RBM15 Das Double-Nickase-Plasmid (h) besteht aus einem aufeinander abgestimmten Plasmidpaar, das für die hochspezifische Bearbeitung des RBM15-Lokus in human-Zelllinien entwickelt wurde. Jedes Plasmid exprimiert eine Cas9-D10A-Nickase und eine spezifische sgRNA, die auf entgegengesetzte DNA-Stränge innerhalb von RBM15 abzielt. Wenn sie auf benachbarte Stellen auf entgegengesetzten DNA-Strängen gerichtet sind, erzeugen die beiden Nickasen versetzte Einzelstrang-Schnitte, die zusammen einen versetzten Doppelstrangbruch erzeugen, was eine koordinierte On-Target-Aktivität beider Guides erfordert. Der resultierende DNA-Bruch wird durch endogene zelluläre Reparaturwege behoben, meist durch nicht-homologe Endverknüpfung (NHEJ), was zu Insertionen oder Deletionen führt, die die RBM15-Funktion stören.
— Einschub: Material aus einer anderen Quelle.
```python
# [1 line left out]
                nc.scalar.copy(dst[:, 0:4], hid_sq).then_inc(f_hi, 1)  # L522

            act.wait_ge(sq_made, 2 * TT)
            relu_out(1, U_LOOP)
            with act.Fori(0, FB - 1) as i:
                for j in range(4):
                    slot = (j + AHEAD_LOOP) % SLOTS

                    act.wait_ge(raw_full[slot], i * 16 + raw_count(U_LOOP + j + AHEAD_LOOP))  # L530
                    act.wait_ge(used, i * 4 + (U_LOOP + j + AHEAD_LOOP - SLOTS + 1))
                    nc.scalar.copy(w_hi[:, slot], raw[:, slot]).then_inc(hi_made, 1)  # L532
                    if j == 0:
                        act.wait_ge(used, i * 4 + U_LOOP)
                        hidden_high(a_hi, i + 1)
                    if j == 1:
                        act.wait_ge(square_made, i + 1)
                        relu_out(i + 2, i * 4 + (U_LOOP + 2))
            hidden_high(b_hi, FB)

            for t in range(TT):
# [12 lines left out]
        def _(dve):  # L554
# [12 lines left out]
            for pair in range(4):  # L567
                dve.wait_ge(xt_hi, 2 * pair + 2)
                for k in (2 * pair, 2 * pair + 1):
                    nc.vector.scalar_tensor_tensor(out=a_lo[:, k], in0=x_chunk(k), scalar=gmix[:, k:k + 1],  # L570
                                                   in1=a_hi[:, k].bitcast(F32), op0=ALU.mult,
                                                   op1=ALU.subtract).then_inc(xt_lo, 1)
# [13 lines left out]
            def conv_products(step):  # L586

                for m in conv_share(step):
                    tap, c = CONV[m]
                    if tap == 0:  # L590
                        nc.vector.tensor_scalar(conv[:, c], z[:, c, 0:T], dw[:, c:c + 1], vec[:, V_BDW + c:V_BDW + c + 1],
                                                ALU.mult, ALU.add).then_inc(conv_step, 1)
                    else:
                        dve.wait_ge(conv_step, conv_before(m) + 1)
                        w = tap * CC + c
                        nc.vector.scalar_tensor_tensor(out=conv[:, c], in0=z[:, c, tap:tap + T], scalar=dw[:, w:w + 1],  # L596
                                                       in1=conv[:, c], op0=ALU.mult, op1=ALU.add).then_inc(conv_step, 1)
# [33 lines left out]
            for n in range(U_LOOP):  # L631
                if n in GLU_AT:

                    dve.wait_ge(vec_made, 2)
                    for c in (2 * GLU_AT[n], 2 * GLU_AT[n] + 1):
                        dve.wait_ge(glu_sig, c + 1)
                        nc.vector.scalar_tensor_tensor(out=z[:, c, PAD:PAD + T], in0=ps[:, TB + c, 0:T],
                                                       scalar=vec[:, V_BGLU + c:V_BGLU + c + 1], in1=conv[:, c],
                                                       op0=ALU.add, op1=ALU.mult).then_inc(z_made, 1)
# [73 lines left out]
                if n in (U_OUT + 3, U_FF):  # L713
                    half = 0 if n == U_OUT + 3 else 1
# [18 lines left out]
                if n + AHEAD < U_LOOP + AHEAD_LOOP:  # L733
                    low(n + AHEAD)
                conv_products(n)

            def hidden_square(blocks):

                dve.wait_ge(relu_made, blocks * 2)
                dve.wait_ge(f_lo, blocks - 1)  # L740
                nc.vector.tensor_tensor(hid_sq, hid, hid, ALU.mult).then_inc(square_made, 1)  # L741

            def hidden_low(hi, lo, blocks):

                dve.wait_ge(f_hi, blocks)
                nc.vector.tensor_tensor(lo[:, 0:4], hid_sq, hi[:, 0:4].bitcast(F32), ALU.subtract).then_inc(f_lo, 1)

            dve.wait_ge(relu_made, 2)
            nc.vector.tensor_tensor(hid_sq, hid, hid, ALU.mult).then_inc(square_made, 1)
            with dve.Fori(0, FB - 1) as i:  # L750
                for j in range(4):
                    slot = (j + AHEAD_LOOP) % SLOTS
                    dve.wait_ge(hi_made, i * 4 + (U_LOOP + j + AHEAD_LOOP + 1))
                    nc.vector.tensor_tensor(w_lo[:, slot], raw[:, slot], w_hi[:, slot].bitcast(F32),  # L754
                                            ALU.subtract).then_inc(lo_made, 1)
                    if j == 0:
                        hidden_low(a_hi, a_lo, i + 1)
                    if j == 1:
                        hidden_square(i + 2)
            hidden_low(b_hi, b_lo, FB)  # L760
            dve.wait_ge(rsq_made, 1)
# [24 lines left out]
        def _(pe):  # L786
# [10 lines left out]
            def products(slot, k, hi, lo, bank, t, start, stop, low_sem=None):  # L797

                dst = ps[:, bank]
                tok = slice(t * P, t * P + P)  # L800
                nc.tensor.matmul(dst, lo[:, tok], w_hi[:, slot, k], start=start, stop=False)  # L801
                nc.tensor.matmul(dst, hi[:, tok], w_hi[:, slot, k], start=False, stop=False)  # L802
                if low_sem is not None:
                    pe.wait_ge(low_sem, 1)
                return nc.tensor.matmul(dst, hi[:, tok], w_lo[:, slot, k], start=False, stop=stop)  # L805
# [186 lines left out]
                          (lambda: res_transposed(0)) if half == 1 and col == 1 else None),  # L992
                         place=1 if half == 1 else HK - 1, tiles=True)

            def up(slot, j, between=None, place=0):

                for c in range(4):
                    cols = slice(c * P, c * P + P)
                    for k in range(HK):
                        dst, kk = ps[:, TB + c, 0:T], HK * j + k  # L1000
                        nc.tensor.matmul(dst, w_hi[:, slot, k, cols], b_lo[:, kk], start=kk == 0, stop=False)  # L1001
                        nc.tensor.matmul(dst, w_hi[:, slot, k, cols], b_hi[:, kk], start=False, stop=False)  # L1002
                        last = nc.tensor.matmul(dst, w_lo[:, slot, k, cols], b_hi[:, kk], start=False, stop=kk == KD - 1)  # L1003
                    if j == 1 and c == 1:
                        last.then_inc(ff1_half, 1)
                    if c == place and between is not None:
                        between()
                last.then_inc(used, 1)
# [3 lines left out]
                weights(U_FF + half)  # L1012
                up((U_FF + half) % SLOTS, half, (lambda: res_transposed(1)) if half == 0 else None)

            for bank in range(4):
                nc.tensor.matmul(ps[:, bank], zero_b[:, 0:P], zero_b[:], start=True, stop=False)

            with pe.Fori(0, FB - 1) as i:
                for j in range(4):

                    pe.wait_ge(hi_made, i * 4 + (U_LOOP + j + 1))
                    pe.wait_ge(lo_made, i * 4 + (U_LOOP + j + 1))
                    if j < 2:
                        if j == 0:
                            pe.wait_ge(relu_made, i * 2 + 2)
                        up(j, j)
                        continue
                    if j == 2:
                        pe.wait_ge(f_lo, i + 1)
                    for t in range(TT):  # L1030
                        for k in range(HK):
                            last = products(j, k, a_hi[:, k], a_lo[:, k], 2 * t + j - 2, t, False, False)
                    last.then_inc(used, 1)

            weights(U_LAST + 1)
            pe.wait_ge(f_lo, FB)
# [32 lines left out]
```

Durch die Notwendigkeit einer doppelten sgRNA-Bindung am Zielort erhöht der Doppel-Nick-Ansatz die Spezifität der Bearbeitung und bietet eine komplementäre CRISPR-Strategie für Anwendungen, bei denen eine zusätzliche Kontrolle über die Zielgenauigkeit gewünscht ist.
Um eine effiziente Identifizierung editierter Zellen zu unterstützen, kodiert ein Plasmid GFP zur fluoreszierenden Visualisierung transfizierter Populationen, während das Begleitplasmid ein Puromycin-Resistenzgen für die Antibiotika-Selektion trägt. Zusammen unterstützen diese Merkmale eine effiziente Anreicherung co-transfizierter Populationen und vereinfachen die Validierung von Klonen mit RBM15-Störung.
Nur für Forschungszwecke. Nicht für diagnostische oder therapeutische Zwecke bestimmt.